Table 3. Qualitative evaluation of auto-generated segmentations of 10 thoracic RT patient CT scans. A radiation oncologist expert determined the percentage of each auto-generated structure segmentation in Need of Adjustments (NOA). Expert identified all required changes as minor modifications. Least and most adjustments were required for SVC and RV structures, respectively, for clinical acceptance and use.

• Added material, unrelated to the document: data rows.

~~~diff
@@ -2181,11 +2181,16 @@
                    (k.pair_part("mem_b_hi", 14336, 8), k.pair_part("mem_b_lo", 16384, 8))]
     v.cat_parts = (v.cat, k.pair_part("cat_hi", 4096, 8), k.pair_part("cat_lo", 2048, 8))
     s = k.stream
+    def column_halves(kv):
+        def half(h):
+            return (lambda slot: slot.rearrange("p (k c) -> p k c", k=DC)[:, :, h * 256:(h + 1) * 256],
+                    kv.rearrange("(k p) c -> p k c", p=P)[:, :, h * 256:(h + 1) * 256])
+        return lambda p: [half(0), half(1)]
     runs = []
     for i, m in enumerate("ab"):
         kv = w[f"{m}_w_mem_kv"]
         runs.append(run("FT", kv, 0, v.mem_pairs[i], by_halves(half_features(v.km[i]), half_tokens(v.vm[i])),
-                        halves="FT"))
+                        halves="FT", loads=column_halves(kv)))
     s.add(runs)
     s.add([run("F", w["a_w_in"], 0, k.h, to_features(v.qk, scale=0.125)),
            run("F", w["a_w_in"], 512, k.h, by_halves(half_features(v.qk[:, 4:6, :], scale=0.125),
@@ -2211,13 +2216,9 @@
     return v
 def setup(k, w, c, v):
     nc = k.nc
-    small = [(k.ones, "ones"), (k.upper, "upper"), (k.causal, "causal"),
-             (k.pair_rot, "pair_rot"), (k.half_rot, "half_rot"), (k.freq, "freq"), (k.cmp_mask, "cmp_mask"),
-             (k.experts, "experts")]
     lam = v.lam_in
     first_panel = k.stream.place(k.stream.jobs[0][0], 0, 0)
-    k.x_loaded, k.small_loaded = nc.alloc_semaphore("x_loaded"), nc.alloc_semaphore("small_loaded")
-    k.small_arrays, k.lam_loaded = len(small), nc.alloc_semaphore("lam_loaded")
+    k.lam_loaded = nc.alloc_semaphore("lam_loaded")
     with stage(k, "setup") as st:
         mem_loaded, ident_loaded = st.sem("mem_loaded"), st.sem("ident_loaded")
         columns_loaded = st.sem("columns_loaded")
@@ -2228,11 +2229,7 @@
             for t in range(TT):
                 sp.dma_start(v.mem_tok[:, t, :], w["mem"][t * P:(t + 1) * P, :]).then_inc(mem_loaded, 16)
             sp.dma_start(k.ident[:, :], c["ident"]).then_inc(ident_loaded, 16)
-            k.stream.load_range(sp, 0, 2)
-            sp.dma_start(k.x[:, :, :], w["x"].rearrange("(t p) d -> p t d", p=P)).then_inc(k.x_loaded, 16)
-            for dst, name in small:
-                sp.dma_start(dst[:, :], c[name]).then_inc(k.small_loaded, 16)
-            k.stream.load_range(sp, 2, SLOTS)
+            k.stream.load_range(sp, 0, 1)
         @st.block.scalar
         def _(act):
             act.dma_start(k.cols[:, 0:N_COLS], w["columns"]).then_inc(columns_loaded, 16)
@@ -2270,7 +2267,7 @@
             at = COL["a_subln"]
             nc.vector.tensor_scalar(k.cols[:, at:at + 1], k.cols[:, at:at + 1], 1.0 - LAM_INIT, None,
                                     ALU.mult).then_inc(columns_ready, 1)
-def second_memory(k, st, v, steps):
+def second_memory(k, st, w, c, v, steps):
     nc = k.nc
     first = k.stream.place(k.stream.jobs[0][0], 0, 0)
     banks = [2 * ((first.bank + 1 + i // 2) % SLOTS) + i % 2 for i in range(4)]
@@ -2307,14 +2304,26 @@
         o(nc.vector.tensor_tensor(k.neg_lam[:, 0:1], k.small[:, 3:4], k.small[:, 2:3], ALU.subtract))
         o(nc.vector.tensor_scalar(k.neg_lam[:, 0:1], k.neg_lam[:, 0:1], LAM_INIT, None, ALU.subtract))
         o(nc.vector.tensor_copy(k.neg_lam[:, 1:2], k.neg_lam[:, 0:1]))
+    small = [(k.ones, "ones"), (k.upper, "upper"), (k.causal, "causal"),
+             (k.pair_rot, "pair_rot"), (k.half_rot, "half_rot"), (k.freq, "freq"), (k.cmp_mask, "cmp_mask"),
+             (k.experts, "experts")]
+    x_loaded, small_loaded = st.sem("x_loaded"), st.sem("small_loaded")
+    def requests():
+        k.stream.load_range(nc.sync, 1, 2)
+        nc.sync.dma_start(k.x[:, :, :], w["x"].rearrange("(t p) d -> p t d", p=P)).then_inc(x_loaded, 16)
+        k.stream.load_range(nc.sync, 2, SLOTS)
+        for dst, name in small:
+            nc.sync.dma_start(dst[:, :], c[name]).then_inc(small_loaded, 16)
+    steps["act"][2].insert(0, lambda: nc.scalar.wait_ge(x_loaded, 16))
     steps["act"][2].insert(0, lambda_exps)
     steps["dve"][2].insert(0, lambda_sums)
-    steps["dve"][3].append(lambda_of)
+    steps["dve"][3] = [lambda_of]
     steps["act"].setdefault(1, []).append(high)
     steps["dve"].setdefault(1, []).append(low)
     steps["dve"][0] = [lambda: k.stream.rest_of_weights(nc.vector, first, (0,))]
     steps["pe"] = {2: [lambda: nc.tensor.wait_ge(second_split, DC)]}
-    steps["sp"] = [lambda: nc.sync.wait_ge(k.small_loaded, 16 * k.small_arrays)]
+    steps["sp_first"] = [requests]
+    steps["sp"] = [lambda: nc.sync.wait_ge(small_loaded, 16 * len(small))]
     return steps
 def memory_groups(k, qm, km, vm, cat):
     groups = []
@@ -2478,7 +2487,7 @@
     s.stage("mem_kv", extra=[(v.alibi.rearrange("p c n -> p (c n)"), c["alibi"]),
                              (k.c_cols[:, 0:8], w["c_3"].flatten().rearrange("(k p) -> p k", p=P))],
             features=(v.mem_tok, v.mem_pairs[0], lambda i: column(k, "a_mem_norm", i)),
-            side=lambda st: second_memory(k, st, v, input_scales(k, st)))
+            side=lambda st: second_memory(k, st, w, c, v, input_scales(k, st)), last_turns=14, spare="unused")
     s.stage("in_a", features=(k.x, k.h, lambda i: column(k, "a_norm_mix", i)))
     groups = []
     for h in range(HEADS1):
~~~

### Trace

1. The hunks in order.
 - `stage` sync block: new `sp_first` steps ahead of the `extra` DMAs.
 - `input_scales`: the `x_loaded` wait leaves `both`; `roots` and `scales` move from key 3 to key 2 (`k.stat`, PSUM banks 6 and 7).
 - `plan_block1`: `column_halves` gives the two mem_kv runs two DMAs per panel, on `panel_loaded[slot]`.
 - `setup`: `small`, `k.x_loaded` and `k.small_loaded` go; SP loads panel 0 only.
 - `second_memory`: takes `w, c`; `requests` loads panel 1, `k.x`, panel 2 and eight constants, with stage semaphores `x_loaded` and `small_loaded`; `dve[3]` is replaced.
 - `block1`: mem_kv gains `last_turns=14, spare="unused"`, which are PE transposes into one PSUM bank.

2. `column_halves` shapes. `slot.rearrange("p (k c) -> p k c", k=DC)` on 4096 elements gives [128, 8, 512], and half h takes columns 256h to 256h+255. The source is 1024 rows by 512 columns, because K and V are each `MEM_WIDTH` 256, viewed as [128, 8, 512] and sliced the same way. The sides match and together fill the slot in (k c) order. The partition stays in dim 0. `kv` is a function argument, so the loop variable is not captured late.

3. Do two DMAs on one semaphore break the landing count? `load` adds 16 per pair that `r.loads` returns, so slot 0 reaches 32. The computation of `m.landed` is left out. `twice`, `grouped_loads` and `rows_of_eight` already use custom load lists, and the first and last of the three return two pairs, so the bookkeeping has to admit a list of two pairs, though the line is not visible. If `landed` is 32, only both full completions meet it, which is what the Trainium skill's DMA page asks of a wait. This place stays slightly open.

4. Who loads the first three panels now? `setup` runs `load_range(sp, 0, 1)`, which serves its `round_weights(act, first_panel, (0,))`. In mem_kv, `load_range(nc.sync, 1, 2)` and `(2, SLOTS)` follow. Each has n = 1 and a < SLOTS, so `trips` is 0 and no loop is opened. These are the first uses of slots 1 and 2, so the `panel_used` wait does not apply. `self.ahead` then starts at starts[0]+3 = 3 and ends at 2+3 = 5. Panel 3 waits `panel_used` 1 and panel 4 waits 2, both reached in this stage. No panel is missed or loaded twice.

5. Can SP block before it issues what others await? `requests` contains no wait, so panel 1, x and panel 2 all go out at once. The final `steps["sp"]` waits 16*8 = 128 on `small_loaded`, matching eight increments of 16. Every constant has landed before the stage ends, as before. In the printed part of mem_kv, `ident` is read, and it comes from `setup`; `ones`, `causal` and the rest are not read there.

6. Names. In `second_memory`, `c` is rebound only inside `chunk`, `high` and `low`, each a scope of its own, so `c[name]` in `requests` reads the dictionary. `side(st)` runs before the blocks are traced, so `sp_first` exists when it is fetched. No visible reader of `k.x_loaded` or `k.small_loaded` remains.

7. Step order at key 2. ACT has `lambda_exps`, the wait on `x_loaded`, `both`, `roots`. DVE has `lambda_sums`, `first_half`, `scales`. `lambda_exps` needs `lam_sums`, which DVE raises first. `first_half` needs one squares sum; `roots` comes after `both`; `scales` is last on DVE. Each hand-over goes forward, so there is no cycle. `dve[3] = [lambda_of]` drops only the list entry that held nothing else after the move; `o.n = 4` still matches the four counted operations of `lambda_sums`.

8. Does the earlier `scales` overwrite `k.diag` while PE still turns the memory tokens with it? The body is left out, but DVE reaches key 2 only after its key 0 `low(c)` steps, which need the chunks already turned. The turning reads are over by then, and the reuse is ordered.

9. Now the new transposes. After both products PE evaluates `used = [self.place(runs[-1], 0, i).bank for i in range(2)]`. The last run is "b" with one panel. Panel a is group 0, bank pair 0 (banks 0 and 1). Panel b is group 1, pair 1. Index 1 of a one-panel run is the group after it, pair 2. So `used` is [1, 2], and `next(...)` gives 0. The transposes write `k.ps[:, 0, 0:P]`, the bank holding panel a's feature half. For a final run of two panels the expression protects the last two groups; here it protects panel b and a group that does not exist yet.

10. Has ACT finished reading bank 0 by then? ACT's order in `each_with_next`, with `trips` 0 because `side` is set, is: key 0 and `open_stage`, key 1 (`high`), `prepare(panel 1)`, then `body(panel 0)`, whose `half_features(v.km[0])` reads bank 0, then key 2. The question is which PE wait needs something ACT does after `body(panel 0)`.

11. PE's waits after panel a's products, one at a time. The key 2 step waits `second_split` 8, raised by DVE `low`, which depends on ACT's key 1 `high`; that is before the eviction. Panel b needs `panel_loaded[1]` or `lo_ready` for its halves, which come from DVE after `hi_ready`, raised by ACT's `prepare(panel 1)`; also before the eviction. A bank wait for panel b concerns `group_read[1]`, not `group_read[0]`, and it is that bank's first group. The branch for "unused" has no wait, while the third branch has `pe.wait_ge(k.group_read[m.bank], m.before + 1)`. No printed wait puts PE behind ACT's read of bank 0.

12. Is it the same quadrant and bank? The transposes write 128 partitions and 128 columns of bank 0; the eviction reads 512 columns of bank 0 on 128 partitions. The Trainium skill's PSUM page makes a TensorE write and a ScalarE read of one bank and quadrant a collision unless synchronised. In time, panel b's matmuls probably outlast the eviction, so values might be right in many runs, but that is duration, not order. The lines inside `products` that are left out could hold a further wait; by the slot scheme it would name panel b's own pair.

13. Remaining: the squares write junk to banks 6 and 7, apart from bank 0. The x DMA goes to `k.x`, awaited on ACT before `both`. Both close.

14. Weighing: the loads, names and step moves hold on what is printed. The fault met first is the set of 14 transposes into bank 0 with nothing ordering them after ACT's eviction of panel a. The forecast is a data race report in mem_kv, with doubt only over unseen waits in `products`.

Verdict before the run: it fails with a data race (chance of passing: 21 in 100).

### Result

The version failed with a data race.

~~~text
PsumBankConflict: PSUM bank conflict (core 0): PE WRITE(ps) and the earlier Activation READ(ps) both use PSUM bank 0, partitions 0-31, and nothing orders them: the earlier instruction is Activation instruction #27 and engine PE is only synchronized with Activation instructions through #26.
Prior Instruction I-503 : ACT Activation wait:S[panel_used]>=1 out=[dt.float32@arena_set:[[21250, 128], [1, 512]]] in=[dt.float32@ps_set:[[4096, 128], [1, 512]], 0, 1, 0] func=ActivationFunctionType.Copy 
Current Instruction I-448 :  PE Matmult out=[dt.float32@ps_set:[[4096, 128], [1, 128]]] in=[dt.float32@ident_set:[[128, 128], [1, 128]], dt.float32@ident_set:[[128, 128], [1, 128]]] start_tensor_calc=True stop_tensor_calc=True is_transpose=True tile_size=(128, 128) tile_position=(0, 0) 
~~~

The qualitative scoring and quantitative evaluation for the aorta and IVC is lower than expected because both these substructure segmentations were extended on image slices beyond the clinical contouring protocol. According to the clinical contour guidelines, these two substructures should not be contoured beyond two slices below the last contoured image slice of the heart in the axial plane. However, due to lack of training on a large set of background CT images in the posterior portion of the heart contour during network training, our model continued to segment the aorta and IVC because of the presence of the substructure edges beyond the heart contour. This highlighted the consideration towards additional spatial input data requirements during network training for generating clinically acceptable auto-segmentations as input to radiation treatment planning.

4 Conclusion

We propose a model for auto-segmentation of cardio-pulmonary substructures from contrast and non-contrast enhanced CT images. The proposed model reduced substructure segmentation time for a new patient from about one hour of manual segmentation to approximately 10 s. We demonstrated that the model is robust against variability in image quality characteristics, including the presence or absence of contrast. We validated our approach by quantitatively comparing resulting contours against expert delineation. An expert concluded that overall 85% of the auto-generated contours are acceptable for clinical use without requiring adjustments. The resulting segmentations can effectively be utilized to study the effect of heart toxicity and clinical outcomes, as well as used as input to radiation therapy treatment planning. We have applied our approach to auto-segment an additional 283 treatment planning CT scans to study heart toxicity outcomes for lung cancer. The developed cardio-pulmonary segmentation models have being integrated into deep learning tools within the open-source CERR [2] platform.